“Cosa siete voi?
“Noi siamo americani”
Voglio partire da questa frase, dall’allegoria dietro e dentro Noi. Sì, voglio annoiare anche voi amanti dell’horror con le allegorie e le metafore sociali. Voglio e, più che altro, devo farlo, sia perché ritengo quella singola e breve frase fondamentale per capire il film, sia perché parlare di Noi è quasi impossibile senza cadere in spoiler o rivelazioni che rovinino il godimento dello spettatore, quindi devo dribblare il rischio.
E poi perché, ammettiamolo, Jordan Peele alla sua opera seconda avrà pur voluto fare un horror genuino, ma per lui è impossibile abbandonare i temi sociali di partenza. Lo ha fatto con Scappa – Get Out, il suo esordio divenuto un cult istantaneo, lo fa ancora con Noi, perché questa è la sua poetica. Fare genere, ma farlo solo se si ha qualcosa da dire di profondo e autentico, non farlo solo per intrattenere qualcuno mentre mangia popcorn.
La sua intenzione è chiara fin dal titolo, dopotutto: Noi è la traduzione letterale del titolo Us che, volendo, possiamo leggere anche come la sigla di United States. I protagonisti del film siamo noi, persone comuni, e in particolar modo gli americani, così come accadeva in Scappa – Get Out, appunto.
Ed esattamente come nel suo primo film il bersaglio non è quello più facile e scontato, ma quello più profondo e sentito.
La paura è il barometro più diffuso, e più sfruttato, del mondo contemporaneo nel quale viviamo. La paura che qualcuno, specialmente il diverso, lo straniero, lo sconosciuto, possa entrare in casa nostra, ovvero nella nostra società, nel nostro cerchio. L’odio è la quasi matematica conseguenza della paura, ed è l’arma più potente adesso. Jordan Peele, con estremo acume, sfrutta l’abusatissimo – in qualsiasi medium artistico – tema del doppio per mostrare come dobbiamo avere paura di noi stessi, semmai. Chi entra nella “nostra casa” (o invade, per usare un termine più topico) è una persona identica a noi, non diversa. Al tempo stesso, non sono gli altri a creare odio e paura, ma sempre noi stessi, chiudendoci e rintanandoci nei nostri fortini materiali e mentali.

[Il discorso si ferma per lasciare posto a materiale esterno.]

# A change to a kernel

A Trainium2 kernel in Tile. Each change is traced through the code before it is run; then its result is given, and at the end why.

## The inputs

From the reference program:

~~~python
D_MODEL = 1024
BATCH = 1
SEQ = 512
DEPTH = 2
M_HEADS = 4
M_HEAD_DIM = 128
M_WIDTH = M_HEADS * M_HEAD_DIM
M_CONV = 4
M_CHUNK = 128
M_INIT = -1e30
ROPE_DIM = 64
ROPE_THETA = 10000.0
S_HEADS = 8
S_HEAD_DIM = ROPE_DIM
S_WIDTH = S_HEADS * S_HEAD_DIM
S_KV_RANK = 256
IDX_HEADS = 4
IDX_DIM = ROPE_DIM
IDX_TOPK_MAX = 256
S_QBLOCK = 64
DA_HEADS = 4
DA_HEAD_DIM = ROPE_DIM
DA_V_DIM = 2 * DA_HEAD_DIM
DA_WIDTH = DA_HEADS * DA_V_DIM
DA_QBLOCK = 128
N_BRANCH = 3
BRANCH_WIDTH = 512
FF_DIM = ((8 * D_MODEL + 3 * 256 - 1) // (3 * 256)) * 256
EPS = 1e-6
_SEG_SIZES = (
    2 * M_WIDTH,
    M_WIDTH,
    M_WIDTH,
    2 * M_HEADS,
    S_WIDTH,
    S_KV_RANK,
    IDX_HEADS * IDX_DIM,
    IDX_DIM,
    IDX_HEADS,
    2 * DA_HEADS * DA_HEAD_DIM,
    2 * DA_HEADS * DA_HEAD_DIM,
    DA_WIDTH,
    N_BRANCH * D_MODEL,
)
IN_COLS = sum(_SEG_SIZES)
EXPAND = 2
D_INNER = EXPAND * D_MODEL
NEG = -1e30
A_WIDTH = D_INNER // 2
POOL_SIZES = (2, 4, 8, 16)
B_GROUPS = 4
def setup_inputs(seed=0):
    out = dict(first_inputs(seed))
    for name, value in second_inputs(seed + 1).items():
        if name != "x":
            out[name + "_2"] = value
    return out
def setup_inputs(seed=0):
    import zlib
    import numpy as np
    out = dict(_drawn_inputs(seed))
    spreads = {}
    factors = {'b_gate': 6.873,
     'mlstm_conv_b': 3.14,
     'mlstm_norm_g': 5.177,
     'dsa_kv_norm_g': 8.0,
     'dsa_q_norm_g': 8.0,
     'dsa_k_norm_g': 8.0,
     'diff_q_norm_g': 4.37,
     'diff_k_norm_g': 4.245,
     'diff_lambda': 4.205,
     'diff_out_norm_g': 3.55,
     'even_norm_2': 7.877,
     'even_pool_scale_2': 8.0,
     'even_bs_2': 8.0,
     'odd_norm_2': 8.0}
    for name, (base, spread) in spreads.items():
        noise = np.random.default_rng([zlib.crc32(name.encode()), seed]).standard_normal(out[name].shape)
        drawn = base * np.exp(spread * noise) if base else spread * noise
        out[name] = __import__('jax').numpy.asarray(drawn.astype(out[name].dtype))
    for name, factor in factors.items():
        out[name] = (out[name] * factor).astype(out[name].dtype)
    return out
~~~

La doppia allegoria di Noi è universale, valida ovunque considerando l’attualità che viviamo. Ma la chiave di lettura assume una matrice maggiormente americana, come detto in partenza, quando esplora anche un altro tema: il privilegio. Partendo dal mito illusorio della presidenza Reagan, fino ad arrivare all’America dei giorni nostri ricca di divisioni e tensioni, Peele esplora una società fratturata, chiusa a riccio, nella quale chi ha tutto teme che chi ha niente (i doppi che escono dalle fogne) possa portargli via la ricchezza. Precisamente, più che la ricchezza materiale, il posto in pole position nella società. Invece di ridistribuire, la paura alimenta la divisione: i ricchi sono sempre più ricchi, i poveri sempre più disperati.

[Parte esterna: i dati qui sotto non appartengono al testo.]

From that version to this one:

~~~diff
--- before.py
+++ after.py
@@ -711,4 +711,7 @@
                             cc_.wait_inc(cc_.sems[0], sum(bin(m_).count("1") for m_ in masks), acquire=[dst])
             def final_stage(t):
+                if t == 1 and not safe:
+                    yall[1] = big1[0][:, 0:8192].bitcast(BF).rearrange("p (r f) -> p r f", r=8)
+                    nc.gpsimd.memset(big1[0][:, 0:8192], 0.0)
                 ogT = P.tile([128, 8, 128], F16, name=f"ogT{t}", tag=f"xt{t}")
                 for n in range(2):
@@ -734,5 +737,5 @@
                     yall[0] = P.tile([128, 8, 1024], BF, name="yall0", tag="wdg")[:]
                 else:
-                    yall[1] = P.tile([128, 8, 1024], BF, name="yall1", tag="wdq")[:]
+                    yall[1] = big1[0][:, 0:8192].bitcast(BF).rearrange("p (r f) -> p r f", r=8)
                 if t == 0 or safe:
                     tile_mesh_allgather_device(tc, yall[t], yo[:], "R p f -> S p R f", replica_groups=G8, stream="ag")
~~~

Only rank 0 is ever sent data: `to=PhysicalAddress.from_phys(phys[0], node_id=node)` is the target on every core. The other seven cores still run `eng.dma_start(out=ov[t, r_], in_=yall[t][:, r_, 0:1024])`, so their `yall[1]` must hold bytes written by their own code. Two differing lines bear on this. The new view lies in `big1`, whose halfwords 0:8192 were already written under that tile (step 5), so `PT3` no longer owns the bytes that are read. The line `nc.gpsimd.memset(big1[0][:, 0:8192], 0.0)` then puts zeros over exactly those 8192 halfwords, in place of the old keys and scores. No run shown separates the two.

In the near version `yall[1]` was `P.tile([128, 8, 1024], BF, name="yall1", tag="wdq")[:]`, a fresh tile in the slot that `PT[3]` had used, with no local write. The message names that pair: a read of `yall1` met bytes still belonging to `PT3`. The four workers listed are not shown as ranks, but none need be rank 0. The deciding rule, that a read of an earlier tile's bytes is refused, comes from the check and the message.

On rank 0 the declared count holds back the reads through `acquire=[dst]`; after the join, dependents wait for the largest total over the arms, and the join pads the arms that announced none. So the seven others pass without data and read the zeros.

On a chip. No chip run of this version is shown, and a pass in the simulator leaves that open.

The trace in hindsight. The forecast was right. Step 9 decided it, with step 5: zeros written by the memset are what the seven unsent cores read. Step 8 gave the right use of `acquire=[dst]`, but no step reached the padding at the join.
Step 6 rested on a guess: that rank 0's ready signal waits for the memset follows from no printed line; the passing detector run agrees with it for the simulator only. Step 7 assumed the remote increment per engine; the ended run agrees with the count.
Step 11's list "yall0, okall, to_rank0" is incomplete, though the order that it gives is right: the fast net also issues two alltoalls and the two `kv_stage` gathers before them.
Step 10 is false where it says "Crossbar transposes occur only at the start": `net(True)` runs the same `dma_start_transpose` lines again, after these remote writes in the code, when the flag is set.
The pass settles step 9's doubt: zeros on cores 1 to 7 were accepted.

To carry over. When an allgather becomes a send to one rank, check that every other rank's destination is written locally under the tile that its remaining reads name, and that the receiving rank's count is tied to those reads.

Probabilmente il discorso sulle tensioni sociali odierne è la parte più angosciante di Noi, ed è dire tanto considerando che parliamo di un horror in piena regola.

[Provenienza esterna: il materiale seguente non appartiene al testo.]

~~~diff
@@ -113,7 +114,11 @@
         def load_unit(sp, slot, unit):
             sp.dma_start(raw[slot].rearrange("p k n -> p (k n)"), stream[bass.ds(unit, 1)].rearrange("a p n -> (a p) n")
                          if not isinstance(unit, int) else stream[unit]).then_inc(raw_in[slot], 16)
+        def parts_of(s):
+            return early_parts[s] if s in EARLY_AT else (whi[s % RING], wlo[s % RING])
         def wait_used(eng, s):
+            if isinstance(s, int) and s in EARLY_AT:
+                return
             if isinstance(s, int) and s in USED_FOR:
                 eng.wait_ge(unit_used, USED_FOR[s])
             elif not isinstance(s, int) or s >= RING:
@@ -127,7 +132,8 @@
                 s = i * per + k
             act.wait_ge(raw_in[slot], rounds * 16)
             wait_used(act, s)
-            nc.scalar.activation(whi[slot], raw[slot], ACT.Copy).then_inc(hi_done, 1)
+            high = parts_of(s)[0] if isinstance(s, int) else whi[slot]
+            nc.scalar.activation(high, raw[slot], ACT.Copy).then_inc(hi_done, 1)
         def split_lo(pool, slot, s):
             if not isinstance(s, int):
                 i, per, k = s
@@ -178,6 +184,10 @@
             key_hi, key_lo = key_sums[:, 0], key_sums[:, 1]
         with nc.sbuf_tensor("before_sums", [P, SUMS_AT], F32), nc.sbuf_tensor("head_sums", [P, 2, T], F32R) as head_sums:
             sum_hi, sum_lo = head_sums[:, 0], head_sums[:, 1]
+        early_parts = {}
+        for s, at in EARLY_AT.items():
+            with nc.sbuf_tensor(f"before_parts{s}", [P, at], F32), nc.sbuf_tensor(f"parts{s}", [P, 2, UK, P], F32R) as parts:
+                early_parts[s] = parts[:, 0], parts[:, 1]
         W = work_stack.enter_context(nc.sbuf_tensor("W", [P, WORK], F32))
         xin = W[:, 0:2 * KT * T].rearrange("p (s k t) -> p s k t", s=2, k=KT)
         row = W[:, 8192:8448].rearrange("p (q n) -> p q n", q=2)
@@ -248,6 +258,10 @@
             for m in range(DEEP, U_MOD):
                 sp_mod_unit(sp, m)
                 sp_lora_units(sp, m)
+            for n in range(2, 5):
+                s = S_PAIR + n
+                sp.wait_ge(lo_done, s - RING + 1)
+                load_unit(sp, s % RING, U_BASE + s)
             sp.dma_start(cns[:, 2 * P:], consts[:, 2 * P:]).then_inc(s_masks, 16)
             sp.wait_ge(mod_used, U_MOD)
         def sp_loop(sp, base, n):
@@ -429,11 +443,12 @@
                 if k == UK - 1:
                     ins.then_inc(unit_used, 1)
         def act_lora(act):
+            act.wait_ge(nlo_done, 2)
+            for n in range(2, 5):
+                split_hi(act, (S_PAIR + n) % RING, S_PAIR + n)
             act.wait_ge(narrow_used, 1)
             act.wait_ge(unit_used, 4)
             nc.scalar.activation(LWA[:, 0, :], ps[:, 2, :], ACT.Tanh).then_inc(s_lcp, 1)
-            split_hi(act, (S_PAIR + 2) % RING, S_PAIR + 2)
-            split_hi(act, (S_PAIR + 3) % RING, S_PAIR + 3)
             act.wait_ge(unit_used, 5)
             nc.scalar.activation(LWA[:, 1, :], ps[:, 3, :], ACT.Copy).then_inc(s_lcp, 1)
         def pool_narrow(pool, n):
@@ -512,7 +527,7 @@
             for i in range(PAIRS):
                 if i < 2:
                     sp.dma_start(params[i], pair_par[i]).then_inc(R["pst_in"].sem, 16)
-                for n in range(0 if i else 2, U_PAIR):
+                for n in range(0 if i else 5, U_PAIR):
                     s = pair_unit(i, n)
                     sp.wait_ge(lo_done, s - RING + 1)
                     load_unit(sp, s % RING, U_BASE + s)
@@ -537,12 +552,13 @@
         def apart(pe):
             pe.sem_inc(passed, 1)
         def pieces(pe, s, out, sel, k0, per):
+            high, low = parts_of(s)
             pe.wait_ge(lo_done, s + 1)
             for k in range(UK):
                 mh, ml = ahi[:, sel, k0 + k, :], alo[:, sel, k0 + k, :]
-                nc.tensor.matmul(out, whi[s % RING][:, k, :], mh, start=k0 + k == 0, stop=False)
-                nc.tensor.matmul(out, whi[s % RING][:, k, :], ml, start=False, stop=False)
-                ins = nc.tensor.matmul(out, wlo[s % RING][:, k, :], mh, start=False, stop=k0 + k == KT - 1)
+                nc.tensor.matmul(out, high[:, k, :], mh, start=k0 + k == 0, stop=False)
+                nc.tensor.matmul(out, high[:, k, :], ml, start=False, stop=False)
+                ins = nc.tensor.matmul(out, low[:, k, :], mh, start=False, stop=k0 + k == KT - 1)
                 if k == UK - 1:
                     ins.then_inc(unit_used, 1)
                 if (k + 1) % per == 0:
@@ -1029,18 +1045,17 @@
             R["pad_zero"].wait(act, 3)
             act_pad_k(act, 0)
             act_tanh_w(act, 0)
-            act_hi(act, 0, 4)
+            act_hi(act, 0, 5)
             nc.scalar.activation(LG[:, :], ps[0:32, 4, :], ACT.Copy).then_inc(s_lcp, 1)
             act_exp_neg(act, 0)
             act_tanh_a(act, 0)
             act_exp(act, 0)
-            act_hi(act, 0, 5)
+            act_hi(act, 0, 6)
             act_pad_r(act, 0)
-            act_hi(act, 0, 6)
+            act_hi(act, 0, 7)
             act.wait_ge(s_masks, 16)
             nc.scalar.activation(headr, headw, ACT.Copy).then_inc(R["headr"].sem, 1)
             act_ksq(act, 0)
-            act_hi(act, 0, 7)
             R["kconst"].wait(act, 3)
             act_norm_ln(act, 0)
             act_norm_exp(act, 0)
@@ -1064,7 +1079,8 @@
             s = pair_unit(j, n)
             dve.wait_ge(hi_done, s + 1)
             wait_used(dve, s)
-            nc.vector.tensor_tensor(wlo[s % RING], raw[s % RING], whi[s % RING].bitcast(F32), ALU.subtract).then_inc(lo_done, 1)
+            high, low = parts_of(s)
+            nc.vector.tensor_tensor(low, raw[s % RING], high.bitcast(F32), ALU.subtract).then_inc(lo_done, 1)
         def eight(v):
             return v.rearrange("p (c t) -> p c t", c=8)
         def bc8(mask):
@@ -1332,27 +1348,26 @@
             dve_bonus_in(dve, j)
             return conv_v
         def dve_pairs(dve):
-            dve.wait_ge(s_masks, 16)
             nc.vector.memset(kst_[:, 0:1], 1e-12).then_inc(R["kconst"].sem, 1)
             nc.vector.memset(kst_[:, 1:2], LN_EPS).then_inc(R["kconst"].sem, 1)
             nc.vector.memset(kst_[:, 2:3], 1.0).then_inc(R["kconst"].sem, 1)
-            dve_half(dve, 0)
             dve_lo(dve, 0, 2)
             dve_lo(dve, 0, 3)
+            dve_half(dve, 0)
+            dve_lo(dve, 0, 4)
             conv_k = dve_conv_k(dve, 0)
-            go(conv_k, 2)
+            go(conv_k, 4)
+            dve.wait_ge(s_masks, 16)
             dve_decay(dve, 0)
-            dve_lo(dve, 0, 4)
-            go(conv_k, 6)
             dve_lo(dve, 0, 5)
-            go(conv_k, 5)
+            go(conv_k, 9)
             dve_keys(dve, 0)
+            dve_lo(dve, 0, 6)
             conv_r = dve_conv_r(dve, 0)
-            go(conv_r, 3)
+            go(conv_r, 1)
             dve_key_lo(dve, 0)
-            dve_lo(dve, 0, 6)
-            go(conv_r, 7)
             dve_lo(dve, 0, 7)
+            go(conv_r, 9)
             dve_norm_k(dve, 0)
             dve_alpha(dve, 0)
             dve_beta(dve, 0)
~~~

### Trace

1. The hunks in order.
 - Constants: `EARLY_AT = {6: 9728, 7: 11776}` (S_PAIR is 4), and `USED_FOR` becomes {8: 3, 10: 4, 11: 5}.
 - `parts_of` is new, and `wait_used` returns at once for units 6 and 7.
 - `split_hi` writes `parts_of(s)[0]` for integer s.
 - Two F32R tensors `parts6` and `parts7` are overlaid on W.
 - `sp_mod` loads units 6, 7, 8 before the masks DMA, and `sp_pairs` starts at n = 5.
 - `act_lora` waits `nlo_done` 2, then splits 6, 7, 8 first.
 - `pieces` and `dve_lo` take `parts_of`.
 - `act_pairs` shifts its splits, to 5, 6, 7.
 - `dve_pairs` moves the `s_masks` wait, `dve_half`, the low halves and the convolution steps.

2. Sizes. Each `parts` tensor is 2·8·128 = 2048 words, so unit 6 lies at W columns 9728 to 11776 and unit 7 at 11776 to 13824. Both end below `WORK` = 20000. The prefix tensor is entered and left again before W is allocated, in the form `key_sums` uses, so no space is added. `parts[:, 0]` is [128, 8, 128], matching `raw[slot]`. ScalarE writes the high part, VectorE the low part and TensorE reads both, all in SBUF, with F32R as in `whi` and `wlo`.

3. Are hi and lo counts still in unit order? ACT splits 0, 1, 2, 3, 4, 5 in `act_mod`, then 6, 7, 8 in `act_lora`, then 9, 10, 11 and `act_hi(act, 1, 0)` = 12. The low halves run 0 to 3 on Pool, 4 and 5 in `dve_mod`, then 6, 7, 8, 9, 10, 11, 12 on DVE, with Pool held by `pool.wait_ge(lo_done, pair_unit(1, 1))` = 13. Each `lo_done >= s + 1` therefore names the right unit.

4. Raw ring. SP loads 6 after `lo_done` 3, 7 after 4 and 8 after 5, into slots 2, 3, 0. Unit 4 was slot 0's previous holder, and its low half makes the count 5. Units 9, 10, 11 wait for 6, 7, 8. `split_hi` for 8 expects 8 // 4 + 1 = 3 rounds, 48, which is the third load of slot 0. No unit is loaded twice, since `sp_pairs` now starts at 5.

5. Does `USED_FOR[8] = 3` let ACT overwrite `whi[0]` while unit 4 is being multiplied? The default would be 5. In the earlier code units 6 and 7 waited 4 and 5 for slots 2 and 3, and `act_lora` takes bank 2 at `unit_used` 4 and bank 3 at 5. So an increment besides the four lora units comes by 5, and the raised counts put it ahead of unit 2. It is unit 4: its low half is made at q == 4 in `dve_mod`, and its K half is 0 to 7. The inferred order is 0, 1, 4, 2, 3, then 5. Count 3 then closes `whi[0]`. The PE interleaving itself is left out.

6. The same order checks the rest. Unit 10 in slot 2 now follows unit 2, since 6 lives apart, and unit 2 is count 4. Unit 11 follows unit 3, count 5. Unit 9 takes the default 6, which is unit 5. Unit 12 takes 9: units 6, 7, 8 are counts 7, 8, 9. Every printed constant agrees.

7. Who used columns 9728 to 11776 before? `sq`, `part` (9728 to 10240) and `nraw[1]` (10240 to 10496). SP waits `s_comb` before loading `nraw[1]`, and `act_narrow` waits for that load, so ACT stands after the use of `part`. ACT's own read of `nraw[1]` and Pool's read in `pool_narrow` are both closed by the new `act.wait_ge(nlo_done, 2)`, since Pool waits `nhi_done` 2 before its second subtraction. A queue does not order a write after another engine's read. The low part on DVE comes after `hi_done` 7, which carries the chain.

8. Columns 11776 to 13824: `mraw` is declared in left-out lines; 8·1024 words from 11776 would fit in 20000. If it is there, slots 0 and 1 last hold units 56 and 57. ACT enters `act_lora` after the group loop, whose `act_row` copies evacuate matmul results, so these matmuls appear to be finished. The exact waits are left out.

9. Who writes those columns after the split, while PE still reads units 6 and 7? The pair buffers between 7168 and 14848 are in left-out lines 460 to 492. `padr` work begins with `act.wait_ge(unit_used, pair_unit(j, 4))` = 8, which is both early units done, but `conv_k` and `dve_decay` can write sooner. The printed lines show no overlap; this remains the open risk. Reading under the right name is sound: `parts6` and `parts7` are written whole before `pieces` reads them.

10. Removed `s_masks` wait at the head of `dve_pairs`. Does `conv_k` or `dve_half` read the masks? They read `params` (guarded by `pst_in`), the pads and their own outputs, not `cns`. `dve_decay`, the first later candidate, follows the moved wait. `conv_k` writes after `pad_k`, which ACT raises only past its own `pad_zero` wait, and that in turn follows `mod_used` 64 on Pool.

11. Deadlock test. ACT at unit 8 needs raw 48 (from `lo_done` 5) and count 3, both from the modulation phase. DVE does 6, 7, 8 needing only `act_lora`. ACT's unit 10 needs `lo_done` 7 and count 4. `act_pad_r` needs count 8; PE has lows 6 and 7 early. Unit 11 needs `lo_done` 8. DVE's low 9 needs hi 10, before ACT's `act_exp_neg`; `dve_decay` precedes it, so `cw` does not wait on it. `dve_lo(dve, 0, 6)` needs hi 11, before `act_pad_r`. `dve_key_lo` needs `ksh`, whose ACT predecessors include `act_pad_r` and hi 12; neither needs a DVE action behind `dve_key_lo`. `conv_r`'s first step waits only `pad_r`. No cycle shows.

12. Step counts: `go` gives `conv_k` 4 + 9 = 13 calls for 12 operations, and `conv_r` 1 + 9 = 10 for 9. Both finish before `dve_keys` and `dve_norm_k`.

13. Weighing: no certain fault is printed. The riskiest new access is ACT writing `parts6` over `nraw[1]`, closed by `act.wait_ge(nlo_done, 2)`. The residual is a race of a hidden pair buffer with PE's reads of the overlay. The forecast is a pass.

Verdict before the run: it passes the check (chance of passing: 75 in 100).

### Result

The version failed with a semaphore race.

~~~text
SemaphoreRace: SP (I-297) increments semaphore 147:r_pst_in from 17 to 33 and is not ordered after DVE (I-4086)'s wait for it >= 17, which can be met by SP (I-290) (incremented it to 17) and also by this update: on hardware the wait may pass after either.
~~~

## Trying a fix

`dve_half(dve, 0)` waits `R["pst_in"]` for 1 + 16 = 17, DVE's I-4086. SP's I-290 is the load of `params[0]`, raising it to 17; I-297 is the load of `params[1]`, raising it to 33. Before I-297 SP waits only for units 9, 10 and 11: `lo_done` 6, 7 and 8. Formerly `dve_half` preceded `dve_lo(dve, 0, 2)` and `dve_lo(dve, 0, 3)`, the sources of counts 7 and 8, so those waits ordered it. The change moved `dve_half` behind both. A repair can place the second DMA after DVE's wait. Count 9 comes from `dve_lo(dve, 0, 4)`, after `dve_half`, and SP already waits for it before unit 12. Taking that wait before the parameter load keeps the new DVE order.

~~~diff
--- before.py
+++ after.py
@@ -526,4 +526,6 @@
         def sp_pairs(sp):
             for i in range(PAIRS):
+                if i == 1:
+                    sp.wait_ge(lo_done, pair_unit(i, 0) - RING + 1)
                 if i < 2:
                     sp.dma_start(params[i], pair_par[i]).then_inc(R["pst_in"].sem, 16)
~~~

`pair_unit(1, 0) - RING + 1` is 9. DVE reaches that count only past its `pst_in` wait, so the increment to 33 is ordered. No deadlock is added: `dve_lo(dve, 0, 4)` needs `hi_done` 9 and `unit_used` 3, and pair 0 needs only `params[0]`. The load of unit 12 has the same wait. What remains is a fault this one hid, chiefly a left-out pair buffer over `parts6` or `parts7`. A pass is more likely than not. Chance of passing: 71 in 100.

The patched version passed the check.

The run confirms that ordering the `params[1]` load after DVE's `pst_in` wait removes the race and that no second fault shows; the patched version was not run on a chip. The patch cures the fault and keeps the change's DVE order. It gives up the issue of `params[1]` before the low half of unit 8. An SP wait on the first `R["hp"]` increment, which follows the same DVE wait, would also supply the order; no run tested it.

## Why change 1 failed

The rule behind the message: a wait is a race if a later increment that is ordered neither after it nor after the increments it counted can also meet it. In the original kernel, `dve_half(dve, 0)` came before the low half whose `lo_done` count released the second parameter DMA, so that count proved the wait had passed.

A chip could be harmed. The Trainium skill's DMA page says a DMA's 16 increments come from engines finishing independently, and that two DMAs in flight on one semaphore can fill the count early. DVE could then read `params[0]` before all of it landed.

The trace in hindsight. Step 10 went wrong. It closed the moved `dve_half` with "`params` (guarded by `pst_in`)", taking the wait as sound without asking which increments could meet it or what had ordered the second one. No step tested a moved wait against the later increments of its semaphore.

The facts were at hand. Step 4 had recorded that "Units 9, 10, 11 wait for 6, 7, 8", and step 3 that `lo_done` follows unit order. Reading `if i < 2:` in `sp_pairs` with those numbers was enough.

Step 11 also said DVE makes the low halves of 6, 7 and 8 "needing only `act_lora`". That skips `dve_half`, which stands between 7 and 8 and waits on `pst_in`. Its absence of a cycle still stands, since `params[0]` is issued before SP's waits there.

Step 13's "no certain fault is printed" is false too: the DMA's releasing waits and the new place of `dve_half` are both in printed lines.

Jordan Peele infatti, da amante del genere, segue pienamente lo schema di tali film, e suo primario interesse è spaventare lo spettatore (se con salti dalla sedia o con riflessioni quotidiane è soggettivo). Il film costruisce tensione e inquietudine, non disdegna i più classici jump scare, e indugia nel sanguinolento appena ne ha l’occasione. Tutto ciò contribuisce ad una visione divertente e assolutamente avvincente.
In pratica, Peele ha seguito lo schema opposto al suo esordio. Se con Scappa – Get Out si partiva dai cliché del genere per costruire la satira sociale, ora con Noi si parte invece dalla riflessione tematica per arrivare all’horror di genere puro. Peele stavolta, come capita spesso con l’ambizione delle opere seconde, raddoppia la dose di paura e divertimento rispetto all’esordio.
Forse, proprio per questo, Noi fatica un po’ ad arrivare al traguardo. La lunghezza delle due ore piene si avverte nel terzo atto, e quando il film aveva ormai detto, efficacemente, tutto ciò che poteva dire, decide invece di dire ancora qualcosa dando spiegazioni e motivi laddove non necessario, finendo per creare più interrogativi, spesso inutili, che a ritroso il film non può sostenere.
E anche per questo però, paradossalmente, Noi vince la sua sfida. Perché, manifestando le congenite problematiche dell’opera seconda, nella quale l’autore ha la pressione e l’ambizione di confermare il talento dell’esordio, trasuda tutta la voglia di Peele di dire qualcosa, anzi, comunicare qualcosa di molto specifico. In Peele è palese l’urgenza, la voglia e l’energia di indagare, di raccontare facendo cinema, di trasportare gli spettatori nel suo malessere di cittadino del mondo attuale. Per fare ciò non serve la forma perfetta, ma la sostanza intrisa di talento e coraggio, qualità che il cinema di Peele ha da vendere.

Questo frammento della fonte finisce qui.